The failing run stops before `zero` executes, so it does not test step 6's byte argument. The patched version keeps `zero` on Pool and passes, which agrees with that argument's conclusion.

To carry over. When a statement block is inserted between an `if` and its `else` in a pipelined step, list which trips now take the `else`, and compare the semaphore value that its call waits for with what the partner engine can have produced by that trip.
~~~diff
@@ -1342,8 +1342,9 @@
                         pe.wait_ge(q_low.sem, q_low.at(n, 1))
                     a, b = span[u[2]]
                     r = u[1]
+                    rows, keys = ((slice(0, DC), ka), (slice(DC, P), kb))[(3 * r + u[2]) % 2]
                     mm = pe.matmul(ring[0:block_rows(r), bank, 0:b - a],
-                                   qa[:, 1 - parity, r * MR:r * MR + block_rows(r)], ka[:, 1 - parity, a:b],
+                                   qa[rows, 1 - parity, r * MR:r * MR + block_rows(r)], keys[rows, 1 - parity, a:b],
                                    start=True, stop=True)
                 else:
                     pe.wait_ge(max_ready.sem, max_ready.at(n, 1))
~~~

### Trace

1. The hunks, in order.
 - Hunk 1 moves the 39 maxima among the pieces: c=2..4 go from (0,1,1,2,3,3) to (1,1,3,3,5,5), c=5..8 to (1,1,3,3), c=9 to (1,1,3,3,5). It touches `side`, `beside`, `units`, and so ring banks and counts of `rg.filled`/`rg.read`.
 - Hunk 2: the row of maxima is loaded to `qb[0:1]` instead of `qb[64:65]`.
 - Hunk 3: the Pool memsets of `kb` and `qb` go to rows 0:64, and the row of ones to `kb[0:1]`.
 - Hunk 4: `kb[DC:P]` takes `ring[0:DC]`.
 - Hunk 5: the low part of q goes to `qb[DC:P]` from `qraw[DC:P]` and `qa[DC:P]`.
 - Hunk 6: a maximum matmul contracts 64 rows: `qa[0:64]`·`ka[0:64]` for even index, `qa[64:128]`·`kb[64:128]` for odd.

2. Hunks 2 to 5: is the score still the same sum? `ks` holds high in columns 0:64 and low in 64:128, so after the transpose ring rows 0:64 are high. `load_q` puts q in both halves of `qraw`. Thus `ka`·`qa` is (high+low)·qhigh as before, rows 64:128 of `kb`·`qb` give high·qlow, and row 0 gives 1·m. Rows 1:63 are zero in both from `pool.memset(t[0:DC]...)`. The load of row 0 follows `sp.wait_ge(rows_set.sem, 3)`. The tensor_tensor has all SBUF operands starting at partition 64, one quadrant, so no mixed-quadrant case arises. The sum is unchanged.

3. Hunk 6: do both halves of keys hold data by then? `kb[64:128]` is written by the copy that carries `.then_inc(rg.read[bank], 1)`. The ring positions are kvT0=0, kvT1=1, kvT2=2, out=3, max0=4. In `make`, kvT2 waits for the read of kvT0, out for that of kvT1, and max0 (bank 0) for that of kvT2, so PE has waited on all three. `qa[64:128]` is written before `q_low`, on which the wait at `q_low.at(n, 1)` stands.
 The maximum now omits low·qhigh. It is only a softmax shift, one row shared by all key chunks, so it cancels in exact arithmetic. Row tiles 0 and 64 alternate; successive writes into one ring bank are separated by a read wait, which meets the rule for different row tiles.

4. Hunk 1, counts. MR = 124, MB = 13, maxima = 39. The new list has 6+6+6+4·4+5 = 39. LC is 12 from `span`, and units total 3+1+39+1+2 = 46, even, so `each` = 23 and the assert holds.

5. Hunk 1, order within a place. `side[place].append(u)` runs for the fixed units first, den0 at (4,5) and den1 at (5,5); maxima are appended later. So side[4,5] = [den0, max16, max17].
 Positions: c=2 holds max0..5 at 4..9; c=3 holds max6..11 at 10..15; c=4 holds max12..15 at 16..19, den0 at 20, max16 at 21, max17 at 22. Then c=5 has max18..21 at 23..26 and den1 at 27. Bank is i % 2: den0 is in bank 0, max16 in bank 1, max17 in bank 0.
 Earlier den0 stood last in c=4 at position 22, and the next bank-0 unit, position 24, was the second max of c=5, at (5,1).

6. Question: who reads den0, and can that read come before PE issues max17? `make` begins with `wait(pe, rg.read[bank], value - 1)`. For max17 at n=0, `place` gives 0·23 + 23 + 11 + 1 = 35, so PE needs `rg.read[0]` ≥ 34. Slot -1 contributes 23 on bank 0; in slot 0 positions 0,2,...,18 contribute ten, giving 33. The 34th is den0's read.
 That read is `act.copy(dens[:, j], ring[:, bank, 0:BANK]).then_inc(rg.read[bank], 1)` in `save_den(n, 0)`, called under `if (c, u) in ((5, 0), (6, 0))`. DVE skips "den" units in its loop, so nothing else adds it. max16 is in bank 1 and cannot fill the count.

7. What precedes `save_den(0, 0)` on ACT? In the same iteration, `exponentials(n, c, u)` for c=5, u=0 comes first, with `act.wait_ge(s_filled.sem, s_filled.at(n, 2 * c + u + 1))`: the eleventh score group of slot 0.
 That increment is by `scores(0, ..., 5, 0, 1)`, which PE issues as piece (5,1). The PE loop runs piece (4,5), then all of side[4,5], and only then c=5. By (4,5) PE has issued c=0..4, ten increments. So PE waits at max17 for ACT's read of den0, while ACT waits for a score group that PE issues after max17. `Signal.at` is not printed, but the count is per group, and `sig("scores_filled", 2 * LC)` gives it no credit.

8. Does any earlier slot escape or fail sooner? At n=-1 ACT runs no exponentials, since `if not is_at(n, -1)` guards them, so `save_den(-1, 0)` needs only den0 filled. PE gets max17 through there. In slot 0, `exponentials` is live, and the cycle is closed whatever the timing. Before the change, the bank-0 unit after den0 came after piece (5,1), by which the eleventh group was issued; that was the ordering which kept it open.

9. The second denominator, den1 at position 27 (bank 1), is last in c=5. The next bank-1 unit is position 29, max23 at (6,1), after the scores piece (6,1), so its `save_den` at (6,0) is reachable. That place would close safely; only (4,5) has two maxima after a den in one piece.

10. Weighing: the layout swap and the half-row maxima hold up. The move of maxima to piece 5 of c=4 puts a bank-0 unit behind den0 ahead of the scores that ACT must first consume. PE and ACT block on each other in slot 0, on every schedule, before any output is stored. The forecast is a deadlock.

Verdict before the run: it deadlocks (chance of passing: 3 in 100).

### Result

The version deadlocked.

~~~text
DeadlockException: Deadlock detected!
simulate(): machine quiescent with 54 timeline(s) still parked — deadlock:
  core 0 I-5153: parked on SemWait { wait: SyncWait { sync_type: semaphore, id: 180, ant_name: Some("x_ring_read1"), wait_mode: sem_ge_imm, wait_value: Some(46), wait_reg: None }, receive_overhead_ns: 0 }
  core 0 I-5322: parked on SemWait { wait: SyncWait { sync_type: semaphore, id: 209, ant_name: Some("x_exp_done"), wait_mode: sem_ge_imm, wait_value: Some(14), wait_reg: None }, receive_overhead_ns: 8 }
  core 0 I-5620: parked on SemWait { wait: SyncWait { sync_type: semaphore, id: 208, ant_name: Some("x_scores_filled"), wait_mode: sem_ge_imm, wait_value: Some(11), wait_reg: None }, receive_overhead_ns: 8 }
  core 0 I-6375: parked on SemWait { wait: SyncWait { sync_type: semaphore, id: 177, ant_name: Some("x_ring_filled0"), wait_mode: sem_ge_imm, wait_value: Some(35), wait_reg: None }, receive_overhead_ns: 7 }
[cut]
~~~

→ **Directions**: Starting at the line above that holds "- Hunk 1 moves" and ending at the line that holds "- Hunk 3: the", transcribe each line exactly and include no other lines.

→ **Answer to this exercise**:
 - Hunk 1 moves the 39 maxima among the pieces: c=2..4 go from (0,1,1,2,3,3) to (1,1,3,3,5,5), c=5..8 to (1,1,3,3), c=9 to (1,1,3,3,5). It touches `side`, `beside`, `units`, and so ring banks and counts of `rg.filled`/`rg.read`.
 - Hunk 2: the row of maxima is loaded to `qb[0:1]` instead of `qb[64:65]`.
 - Hunk 3: the Pool memsets of `kb` and `qb` go to rows 0:64, and the row of ones to `kb[0:1]`.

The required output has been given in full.